TASK DESCRIPTION:
Some entries follow. Reproduce exactly the lines starting at the one with "load_expert(e, early_in)" and stopping after the one with "sp.wait_ge(table_ready, c +".

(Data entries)
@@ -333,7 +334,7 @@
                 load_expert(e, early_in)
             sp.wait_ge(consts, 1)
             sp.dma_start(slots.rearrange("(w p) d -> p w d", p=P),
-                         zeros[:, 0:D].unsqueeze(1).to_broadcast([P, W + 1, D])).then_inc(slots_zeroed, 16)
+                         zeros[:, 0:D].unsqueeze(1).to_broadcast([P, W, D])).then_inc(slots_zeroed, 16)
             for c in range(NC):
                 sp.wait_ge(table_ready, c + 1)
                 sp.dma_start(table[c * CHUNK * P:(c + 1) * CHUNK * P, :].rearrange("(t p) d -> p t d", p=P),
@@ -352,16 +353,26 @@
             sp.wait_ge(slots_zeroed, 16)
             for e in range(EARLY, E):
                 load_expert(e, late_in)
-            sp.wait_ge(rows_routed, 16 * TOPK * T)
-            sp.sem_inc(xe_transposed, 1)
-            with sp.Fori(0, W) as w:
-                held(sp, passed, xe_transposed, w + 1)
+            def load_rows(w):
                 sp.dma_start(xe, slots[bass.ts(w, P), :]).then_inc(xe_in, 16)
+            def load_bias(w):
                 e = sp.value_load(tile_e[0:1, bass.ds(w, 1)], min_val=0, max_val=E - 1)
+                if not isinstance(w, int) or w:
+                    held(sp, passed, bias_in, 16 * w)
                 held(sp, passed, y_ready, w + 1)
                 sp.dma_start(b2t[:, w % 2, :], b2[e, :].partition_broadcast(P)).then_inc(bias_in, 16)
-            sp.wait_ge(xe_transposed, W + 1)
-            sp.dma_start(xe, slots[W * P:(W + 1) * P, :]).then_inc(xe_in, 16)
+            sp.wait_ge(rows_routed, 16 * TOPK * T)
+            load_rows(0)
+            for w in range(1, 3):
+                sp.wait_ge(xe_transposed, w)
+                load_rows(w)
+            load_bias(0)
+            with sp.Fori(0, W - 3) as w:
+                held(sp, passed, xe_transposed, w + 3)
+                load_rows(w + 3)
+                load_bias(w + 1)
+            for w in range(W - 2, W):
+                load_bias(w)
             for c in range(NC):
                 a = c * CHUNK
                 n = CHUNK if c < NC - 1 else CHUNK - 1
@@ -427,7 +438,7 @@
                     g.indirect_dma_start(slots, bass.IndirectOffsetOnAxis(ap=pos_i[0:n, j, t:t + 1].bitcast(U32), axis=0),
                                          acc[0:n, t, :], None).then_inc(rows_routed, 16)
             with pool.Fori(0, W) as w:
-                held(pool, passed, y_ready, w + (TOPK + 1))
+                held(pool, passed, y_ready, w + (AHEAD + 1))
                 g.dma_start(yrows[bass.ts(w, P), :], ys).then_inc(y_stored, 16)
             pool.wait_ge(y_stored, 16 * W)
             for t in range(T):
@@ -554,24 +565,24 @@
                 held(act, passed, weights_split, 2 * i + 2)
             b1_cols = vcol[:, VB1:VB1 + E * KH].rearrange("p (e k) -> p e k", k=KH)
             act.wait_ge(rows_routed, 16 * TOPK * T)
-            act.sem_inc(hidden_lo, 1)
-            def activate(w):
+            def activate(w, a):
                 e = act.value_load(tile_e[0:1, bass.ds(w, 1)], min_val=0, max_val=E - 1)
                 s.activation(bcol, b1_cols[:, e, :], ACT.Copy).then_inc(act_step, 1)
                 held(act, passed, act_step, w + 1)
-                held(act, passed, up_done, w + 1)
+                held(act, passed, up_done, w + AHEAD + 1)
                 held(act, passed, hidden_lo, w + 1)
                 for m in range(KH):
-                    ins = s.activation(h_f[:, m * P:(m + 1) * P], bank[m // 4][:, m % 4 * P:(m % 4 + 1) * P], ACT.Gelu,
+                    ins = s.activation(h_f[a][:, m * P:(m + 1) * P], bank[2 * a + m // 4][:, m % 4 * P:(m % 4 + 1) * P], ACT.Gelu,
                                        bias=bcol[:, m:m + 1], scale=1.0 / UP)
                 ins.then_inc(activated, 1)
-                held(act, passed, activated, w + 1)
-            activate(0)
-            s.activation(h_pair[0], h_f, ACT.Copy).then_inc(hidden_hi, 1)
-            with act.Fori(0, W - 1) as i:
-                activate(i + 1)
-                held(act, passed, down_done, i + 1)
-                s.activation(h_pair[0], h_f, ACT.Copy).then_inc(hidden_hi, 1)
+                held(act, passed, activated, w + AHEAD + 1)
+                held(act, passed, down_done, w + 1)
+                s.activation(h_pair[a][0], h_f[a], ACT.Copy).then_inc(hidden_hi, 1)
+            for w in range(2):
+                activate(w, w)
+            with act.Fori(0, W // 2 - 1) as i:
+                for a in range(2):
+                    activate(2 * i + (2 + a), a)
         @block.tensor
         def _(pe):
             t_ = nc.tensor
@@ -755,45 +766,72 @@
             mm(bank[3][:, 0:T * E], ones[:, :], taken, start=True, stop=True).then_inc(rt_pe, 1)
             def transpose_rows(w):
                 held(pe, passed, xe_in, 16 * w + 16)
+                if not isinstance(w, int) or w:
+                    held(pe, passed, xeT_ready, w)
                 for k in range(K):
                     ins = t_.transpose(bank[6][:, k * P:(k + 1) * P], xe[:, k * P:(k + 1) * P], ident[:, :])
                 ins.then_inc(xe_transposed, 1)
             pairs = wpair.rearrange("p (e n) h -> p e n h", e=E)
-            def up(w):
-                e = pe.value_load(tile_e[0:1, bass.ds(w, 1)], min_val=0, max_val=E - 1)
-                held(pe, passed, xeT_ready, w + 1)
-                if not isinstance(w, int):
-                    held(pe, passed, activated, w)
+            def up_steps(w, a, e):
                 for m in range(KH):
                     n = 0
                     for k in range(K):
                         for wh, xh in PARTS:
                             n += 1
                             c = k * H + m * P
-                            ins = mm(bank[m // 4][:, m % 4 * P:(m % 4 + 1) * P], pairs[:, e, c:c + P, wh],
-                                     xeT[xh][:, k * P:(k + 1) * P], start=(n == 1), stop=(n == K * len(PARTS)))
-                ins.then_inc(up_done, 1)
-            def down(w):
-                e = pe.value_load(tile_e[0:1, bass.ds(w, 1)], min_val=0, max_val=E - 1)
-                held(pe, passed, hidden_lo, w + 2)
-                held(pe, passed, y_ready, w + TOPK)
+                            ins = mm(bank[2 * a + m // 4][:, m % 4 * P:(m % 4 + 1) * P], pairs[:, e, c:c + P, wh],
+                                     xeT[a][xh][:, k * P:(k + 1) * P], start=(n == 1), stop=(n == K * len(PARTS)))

RESPONSE TO THE EXERCISE:
                 load_expert(e, early_in)
             sp.wait_ge(consts, 1)
             sp.dma_start(slots.rearrange("(w p) d -> p w d", p=P),
-                         zeros[:, 0:D].unsqueeze(1).to_broadcast([P, W + 1, D])).then_inc(slots_zeroed, 16)
+                         zeros[:, 0:D].unsqueeze(1).to_broadcast([P, W, D])).then_inc(slots_zeroed, 16)
             for c in range(NC):
                 sp.wait_ge(table_ready, c + 1)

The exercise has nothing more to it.